How do I scrape dynamic content loaded with JavaScript in Python?
Dynamic JavaScript content requires different approaches than static HTML scraping.
Strategy 1: Find the API endpoint (best):
Often, JavaScript-rendered content comes from API calls:
- Open browser DevTools Network tab
- Reload the page and filter for XHR/Fetch requests
- Find the API endpoint returning JSON data
- Make direct requests to the API with
requests
This is faster and more reliable than browser automation.
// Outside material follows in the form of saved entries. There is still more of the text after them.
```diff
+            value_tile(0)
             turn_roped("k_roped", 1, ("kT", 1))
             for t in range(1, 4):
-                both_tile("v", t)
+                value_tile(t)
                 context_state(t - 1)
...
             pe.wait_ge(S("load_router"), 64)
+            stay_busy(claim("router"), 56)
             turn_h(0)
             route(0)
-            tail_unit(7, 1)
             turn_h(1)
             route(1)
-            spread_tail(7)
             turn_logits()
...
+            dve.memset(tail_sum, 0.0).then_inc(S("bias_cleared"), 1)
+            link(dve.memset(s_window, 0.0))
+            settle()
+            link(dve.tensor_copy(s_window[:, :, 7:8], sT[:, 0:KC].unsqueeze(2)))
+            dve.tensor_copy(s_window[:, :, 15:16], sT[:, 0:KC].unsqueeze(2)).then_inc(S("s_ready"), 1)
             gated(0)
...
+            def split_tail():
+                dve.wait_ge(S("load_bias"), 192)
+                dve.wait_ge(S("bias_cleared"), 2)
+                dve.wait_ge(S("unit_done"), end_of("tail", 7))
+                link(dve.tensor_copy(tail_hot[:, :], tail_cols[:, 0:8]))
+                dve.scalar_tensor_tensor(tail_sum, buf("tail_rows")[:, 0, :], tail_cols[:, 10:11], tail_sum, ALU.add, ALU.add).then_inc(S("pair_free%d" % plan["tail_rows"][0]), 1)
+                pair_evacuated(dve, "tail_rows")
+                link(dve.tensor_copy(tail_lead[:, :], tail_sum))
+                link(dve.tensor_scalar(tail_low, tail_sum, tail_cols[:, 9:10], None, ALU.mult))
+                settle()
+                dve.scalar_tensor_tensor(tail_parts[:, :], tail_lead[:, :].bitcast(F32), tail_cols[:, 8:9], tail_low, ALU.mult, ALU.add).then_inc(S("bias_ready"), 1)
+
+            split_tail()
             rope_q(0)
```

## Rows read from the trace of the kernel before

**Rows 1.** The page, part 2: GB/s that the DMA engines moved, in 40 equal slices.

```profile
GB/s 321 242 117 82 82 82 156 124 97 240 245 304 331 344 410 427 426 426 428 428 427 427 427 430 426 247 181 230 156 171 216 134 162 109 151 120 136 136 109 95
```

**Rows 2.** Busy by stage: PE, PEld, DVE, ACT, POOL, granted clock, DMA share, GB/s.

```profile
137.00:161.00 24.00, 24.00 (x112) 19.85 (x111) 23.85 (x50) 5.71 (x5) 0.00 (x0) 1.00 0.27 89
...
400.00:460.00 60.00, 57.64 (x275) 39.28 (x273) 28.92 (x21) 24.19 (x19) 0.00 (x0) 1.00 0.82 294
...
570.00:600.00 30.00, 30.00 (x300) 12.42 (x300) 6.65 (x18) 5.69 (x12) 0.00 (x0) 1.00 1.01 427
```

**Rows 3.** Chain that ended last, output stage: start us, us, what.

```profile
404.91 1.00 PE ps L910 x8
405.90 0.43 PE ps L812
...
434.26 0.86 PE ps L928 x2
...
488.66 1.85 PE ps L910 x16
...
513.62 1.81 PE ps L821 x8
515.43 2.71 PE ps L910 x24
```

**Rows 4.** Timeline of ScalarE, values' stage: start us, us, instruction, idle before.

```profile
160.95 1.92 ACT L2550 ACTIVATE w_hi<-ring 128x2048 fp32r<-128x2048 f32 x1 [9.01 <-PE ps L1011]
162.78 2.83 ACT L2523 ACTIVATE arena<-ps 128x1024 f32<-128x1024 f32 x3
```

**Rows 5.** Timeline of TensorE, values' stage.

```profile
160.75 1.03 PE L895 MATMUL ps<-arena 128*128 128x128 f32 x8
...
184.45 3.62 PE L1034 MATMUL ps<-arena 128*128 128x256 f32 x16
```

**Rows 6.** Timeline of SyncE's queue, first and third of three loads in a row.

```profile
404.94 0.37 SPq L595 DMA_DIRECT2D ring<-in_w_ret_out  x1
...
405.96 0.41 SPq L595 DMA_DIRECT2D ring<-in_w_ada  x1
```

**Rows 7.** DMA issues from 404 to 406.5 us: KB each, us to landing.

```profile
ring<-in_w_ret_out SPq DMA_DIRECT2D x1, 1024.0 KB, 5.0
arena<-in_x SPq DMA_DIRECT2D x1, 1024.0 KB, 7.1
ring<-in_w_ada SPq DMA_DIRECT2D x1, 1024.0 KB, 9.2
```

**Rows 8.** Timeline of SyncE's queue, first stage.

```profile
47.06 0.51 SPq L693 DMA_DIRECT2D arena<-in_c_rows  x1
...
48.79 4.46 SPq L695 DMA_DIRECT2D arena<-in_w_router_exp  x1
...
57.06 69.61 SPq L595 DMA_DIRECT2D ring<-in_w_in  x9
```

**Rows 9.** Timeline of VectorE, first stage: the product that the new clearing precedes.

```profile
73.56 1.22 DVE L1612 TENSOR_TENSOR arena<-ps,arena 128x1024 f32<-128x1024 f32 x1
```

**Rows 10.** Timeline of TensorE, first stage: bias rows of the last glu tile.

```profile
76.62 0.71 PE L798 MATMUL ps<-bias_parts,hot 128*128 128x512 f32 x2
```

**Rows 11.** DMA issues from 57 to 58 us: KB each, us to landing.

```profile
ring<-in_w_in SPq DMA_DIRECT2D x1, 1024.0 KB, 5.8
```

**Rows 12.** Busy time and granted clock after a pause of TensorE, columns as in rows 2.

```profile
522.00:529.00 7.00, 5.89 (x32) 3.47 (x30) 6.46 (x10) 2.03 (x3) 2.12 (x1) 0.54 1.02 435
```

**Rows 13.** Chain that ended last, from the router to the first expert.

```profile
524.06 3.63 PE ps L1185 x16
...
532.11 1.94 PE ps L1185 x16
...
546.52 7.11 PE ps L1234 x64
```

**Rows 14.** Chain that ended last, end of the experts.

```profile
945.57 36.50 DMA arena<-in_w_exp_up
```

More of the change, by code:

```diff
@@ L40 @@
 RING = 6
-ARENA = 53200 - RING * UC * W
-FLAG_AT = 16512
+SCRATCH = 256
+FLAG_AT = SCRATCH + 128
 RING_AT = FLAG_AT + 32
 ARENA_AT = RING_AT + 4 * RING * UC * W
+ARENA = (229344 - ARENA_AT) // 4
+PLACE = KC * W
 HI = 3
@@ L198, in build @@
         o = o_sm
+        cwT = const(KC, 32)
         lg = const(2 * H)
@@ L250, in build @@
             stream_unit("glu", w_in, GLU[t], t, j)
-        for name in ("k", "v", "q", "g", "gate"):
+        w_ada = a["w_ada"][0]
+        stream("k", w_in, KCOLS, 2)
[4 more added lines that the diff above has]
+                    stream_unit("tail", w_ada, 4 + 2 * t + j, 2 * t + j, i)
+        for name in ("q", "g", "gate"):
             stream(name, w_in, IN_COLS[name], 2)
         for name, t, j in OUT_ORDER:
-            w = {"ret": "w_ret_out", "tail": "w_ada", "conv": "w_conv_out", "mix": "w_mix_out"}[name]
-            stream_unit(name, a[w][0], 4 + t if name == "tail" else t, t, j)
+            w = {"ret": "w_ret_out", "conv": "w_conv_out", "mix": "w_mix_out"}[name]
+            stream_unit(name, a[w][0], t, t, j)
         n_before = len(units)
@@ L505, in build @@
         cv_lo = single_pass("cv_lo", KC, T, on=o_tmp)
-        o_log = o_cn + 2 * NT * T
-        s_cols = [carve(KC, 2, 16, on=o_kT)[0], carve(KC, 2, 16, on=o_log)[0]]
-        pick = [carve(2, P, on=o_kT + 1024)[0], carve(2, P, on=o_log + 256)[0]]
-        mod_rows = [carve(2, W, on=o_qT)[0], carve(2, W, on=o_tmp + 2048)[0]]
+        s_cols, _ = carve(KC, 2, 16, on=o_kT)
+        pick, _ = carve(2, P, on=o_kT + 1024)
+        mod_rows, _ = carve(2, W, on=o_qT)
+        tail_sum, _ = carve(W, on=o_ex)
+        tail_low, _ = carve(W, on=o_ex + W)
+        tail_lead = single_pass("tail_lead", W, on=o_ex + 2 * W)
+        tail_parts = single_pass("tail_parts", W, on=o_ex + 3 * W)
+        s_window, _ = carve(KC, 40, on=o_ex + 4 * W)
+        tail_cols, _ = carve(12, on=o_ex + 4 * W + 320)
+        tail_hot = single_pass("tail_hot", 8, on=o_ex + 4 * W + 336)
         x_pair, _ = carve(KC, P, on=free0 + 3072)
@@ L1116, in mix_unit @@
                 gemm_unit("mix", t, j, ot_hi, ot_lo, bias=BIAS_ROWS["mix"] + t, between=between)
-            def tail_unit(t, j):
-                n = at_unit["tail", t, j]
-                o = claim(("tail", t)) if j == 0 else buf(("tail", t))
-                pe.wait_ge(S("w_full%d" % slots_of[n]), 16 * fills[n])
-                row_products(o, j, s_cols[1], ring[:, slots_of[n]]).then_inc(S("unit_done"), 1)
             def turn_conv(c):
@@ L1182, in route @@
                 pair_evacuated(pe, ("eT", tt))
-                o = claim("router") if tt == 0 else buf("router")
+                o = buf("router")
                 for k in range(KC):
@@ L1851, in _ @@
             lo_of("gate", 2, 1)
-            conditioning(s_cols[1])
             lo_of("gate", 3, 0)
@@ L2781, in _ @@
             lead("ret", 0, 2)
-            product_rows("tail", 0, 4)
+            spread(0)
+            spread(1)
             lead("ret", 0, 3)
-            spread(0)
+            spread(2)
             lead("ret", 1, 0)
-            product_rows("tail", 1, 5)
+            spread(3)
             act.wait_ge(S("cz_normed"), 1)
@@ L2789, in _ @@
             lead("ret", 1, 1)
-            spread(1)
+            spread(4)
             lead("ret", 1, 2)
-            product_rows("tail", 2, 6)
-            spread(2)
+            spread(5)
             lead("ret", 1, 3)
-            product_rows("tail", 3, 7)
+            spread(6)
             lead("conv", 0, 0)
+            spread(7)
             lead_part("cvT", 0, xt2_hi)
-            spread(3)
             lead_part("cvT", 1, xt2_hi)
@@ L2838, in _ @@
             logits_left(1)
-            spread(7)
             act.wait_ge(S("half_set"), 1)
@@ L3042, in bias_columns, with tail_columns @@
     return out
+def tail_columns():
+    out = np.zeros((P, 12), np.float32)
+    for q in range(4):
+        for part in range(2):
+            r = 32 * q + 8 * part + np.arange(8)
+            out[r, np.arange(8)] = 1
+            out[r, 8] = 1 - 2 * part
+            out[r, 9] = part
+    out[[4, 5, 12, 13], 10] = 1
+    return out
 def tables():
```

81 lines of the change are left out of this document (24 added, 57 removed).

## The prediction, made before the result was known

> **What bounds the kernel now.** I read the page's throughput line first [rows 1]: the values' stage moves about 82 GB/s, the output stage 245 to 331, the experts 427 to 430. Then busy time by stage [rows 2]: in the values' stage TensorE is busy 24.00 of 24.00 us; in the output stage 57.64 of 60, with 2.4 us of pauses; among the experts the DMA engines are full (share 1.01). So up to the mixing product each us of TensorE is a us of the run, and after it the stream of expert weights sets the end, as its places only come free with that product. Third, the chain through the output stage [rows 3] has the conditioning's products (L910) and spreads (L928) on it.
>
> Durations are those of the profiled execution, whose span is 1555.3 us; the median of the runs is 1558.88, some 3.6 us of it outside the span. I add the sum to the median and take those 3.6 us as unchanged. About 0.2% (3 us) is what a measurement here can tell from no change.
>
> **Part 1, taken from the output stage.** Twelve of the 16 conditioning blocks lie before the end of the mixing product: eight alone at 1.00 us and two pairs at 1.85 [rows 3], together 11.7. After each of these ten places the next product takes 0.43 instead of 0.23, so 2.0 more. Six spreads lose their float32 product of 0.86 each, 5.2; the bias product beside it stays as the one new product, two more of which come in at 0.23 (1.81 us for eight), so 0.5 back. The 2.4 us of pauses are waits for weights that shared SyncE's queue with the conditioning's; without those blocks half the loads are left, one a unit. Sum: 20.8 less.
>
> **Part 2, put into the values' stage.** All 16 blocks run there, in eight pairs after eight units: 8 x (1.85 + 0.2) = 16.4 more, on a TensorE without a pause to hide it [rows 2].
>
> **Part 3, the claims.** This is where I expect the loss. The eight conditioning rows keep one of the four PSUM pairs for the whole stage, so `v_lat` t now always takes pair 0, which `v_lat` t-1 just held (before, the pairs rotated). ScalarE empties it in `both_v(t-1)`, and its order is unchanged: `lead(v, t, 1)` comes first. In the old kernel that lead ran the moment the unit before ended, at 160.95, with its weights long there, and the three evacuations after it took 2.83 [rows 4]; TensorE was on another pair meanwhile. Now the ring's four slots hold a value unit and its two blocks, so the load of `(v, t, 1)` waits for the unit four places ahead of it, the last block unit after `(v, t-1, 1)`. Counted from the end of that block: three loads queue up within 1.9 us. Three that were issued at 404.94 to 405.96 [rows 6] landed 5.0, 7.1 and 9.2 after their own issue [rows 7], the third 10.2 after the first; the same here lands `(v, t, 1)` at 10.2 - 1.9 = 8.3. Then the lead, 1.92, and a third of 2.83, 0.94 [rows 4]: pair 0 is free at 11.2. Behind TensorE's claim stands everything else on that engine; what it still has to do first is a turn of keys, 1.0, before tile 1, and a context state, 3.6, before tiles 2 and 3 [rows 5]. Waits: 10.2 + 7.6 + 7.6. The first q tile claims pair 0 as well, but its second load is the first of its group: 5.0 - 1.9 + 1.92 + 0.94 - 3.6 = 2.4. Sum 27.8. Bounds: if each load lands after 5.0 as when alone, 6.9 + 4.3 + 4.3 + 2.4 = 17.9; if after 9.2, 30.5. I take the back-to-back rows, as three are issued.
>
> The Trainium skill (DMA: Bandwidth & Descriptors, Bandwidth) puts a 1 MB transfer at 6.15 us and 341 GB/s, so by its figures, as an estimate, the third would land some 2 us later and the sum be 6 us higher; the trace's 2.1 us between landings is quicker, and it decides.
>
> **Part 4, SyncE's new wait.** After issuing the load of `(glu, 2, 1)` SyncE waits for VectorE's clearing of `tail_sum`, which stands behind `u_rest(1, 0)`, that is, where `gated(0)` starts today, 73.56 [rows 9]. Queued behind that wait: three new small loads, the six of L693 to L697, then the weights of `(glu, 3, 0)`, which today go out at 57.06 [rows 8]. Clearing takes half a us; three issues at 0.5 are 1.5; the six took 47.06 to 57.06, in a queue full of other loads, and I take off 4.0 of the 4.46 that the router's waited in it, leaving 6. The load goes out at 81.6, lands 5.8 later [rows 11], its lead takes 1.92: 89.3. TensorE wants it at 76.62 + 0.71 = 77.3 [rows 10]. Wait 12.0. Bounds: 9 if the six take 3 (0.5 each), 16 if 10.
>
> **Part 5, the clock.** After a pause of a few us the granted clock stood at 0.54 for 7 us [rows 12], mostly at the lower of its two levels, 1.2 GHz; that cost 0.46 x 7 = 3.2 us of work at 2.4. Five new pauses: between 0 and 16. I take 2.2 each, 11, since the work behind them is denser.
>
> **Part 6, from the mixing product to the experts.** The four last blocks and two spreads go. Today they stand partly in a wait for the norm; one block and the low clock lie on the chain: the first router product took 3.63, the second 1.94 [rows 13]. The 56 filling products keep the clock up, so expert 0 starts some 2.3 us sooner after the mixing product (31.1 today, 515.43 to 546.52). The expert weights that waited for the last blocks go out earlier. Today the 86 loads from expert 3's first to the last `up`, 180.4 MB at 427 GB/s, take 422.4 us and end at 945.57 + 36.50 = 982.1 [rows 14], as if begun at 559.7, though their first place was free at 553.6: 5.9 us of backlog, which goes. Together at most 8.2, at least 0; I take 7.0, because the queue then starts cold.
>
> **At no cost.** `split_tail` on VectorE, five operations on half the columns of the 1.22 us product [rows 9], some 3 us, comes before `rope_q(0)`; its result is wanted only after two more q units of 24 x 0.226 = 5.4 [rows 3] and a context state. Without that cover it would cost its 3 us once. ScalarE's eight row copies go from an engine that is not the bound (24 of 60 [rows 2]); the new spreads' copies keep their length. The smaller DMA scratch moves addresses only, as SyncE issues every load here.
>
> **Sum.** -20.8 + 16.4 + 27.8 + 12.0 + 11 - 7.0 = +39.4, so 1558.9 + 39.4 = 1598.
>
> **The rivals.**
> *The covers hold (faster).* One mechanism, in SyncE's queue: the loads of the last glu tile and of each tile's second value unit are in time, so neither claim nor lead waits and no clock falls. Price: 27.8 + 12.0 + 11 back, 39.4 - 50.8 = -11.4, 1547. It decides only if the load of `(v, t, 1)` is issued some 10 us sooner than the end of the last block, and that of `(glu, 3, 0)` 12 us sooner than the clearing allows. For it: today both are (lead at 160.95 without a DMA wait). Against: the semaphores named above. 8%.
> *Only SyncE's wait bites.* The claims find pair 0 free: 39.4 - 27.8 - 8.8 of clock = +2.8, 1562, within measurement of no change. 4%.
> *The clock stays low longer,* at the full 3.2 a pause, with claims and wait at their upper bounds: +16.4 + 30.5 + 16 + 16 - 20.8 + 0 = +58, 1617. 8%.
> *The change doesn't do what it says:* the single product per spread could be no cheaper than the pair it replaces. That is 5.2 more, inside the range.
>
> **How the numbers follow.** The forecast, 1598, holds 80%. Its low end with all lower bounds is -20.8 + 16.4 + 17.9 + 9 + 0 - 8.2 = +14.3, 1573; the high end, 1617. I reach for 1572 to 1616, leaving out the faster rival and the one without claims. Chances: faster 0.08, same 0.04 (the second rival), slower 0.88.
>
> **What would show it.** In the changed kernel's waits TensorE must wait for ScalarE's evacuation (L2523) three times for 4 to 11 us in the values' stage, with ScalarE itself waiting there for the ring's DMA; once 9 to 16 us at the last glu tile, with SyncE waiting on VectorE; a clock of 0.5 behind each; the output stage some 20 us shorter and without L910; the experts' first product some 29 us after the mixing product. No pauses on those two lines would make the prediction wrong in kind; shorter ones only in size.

Strategy 2: Use Selenium for browser automation:
from selenium import webdriver
from selenium.webdriver.common.by import By
from selenium.webdriver.support.ui import WebDriverWait
from selenium.webdriver.support import expected_conditions as EC
driver = webdriver.Chrome()
driver.get(url)
# Wait for dynamic content to load
element = WebDriverWait(driver, 10).until(
EC.presence_of_element_located((By.CLASS_NAME, "dynamic-content"))
)
html = driver.page_source
driver.quit()
Strategy 3: Use Playwright (modern alternative):
Playwright is faster and more reliable than Selenium:
from playwright.sync_api import sync_playwright
with sync_playwright() as p:
browser = p.chromium.launch()
page = browser.new_page()
page.goto(url)
page.wait_for_selector('.dynamic-content')
html = page.content()
browser.close()
When to use each approach:
- API endpoint: Always try this first - fastest and most reliable
- Selenium: When you need to interact (click buttons, fill forms)
- Playwright: Better than Selenium for most modern sites
Performance impact:
Browser automation is 10-100x slower than direct HTTP requests. Always prefer API endpoints when available.